Extracted material Start Marker
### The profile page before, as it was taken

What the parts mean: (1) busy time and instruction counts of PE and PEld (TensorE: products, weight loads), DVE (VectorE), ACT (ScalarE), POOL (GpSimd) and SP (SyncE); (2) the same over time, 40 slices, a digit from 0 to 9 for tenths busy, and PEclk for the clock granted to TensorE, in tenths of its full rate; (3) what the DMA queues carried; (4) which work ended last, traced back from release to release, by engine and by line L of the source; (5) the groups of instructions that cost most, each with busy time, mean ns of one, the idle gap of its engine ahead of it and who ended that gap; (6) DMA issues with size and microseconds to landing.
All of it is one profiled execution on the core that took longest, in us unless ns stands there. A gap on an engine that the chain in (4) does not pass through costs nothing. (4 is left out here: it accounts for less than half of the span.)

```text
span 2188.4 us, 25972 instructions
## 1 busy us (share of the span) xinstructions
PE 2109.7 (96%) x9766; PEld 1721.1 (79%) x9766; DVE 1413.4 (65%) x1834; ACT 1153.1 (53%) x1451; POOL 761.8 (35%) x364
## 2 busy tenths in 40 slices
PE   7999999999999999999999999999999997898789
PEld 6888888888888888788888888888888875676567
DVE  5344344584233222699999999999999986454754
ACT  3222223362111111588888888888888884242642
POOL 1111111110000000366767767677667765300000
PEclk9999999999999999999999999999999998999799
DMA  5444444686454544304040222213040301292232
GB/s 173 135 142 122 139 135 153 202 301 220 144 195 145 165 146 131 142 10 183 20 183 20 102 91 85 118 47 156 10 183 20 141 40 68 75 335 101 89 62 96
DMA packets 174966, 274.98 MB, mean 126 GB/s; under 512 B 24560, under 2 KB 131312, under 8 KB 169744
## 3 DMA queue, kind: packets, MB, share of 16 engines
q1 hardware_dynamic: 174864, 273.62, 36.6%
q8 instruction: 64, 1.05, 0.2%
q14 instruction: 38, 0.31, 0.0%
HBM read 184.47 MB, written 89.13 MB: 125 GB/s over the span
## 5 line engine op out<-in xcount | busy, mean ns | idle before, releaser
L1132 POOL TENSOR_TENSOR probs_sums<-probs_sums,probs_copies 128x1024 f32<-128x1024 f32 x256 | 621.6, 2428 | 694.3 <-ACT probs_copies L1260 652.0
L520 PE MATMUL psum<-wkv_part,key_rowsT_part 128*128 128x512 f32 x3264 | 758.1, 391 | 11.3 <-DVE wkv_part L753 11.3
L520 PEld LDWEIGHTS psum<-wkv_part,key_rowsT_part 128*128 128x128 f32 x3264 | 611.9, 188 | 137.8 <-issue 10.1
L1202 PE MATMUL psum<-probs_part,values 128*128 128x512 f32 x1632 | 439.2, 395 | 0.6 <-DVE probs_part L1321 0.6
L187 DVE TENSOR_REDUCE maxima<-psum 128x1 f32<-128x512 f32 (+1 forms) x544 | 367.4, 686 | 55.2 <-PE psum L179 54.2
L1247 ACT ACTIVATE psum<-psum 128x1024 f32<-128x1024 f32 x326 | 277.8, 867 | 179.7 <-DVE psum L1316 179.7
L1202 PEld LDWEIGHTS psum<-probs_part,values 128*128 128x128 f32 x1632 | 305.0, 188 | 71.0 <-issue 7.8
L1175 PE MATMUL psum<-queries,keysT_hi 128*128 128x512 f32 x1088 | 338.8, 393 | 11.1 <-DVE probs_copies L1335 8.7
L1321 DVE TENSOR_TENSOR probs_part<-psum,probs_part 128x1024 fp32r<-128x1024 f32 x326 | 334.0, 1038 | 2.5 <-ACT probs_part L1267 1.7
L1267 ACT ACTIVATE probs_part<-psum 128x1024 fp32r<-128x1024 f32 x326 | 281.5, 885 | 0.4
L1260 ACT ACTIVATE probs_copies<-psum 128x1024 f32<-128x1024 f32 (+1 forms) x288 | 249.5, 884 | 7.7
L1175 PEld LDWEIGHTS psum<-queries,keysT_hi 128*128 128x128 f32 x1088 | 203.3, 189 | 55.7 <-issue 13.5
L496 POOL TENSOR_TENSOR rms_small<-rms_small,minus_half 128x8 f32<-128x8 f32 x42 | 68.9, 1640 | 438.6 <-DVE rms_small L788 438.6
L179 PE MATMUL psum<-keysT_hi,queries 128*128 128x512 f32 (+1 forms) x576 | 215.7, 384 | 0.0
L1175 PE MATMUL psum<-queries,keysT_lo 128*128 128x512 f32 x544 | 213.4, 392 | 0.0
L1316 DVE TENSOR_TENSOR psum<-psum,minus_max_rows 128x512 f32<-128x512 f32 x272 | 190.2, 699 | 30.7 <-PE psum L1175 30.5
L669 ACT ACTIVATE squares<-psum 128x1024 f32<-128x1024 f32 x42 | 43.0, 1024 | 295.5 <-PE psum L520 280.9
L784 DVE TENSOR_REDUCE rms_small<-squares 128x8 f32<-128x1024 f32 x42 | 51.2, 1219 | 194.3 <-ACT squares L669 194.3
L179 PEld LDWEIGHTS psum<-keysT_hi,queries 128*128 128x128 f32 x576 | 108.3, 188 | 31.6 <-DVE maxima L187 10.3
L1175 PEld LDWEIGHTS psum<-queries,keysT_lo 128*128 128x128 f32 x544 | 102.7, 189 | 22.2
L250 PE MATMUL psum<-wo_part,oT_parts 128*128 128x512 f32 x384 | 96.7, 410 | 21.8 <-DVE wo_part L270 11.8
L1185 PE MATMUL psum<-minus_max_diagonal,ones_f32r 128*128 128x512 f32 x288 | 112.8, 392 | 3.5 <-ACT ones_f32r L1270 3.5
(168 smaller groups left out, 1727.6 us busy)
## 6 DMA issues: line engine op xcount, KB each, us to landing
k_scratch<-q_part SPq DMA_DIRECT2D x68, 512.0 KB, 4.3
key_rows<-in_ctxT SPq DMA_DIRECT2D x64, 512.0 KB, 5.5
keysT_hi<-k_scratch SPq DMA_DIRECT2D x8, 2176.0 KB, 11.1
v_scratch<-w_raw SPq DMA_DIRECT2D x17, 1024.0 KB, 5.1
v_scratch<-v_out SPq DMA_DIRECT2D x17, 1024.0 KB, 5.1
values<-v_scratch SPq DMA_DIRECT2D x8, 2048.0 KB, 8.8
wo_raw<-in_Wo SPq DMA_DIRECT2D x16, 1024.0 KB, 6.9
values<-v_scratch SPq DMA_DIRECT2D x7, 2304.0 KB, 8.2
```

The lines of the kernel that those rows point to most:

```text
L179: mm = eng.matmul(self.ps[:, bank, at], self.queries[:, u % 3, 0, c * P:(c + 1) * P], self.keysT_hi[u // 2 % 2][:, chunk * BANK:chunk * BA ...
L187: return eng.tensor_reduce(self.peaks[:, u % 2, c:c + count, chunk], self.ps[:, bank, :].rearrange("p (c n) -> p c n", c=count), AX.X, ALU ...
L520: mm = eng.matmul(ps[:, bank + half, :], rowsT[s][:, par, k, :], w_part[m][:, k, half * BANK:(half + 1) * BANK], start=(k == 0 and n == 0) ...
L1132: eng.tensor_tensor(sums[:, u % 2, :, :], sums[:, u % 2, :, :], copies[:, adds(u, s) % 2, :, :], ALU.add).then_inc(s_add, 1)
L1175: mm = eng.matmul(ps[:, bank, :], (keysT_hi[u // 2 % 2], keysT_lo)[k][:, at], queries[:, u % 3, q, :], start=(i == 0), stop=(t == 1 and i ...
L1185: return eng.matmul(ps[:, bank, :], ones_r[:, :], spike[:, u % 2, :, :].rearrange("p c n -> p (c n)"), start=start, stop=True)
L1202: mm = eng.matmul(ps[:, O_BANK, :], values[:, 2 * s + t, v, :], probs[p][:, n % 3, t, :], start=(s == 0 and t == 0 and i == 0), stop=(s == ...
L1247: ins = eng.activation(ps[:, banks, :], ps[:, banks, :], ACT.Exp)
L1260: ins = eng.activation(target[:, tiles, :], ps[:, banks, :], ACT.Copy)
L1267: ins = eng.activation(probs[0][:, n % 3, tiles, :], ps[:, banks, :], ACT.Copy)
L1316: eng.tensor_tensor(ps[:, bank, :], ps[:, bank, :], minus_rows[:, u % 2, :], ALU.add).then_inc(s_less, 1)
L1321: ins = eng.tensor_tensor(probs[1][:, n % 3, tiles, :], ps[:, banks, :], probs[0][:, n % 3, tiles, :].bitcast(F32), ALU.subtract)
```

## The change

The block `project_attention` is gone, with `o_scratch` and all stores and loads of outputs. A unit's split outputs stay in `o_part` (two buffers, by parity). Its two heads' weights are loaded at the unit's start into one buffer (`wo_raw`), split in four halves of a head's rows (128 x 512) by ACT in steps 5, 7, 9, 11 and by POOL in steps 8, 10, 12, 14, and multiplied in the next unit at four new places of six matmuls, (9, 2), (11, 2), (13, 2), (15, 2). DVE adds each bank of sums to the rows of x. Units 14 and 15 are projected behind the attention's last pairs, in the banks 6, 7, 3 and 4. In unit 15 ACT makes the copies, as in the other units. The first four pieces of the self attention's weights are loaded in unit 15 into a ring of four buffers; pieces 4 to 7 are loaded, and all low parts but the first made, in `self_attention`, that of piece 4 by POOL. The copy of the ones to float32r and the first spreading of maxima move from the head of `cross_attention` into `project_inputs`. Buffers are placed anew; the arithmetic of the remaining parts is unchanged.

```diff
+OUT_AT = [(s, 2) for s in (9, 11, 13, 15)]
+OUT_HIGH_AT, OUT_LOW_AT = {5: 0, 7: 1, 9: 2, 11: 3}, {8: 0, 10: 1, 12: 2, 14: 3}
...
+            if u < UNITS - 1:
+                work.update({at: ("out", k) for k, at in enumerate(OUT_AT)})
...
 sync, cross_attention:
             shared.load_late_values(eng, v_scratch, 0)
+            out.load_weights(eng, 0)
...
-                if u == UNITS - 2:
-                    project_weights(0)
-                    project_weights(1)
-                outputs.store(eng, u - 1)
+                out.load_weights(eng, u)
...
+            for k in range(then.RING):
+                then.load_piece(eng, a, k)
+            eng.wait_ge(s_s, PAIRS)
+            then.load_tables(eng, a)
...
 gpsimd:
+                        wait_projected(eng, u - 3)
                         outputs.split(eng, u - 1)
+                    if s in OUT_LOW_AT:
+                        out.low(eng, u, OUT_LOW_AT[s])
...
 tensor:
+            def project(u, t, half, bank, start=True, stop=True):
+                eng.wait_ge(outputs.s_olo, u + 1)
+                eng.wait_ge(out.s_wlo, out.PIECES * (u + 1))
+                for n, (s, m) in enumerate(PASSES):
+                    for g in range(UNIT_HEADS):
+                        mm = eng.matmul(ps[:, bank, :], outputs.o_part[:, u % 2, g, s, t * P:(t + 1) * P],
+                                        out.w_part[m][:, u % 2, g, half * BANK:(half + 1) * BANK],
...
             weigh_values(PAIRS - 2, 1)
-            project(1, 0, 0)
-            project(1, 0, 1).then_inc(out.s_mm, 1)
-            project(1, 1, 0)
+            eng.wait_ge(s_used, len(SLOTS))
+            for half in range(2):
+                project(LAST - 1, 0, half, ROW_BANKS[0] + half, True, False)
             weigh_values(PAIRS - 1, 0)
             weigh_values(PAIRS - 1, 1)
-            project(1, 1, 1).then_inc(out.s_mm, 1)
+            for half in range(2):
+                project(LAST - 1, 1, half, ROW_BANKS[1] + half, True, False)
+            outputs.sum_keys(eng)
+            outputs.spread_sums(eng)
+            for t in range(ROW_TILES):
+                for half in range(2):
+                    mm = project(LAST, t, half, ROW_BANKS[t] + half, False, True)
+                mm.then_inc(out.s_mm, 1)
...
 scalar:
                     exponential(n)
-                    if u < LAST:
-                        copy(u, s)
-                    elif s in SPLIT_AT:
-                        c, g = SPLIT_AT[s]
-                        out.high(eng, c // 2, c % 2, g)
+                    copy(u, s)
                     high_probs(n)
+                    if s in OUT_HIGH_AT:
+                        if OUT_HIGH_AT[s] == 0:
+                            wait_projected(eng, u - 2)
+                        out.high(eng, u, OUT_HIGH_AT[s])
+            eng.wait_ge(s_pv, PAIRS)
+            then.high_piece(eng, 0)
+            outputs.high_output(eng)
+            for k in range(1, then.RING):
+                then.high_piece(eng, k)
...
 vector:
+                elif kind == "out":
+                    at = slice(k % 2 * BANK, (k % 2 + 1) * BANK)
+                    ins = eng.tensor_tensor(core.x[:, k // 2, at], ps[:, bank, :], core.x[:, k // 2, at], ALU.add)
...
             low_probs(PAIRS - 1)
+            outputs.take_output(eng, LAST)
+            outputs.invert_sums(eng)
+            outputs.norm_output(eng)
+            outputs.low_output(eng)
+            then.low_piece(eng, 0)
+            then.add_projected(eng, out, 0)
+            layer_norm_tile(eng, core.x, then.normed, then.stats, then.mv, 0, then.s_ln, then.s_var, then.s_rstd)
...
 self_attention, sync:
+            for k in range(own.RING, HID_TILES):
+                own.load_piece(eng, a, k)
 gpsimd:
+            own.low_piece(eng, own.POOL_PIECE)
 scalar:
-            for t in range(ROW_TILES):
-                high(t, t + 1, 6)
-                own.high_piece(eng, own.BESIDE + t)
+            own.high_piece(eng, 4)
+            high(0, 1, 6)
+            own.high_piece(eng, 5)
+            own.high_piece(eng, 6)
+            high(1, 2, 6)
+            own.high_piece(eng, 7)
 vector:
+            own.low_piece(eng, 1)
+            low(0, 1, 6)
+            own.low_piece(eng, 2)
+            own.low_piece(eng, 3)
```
Extracted material End Marker
◆ **What to work on**
Go through the entries above and copy every line containing "core".

◆ **Reply**
All of it is one profiled execution on the core that took longest, in us unless ns stands there. A gap on an engine that the chain in (4) does not pass through costs nothing. (4 is left out here: it accounts for less than half of the span.)
+                    ins = eng.tensor_tensor(core.x[:, k // 2, at], ps[:, bank, :], core.x[:, k // 2, at], ALU.add)
+            layer_norm_tile(eng, core.x, then.normed, then.stats, then.mv, 0, then.s_ln, then.s_var, then.s_rstd)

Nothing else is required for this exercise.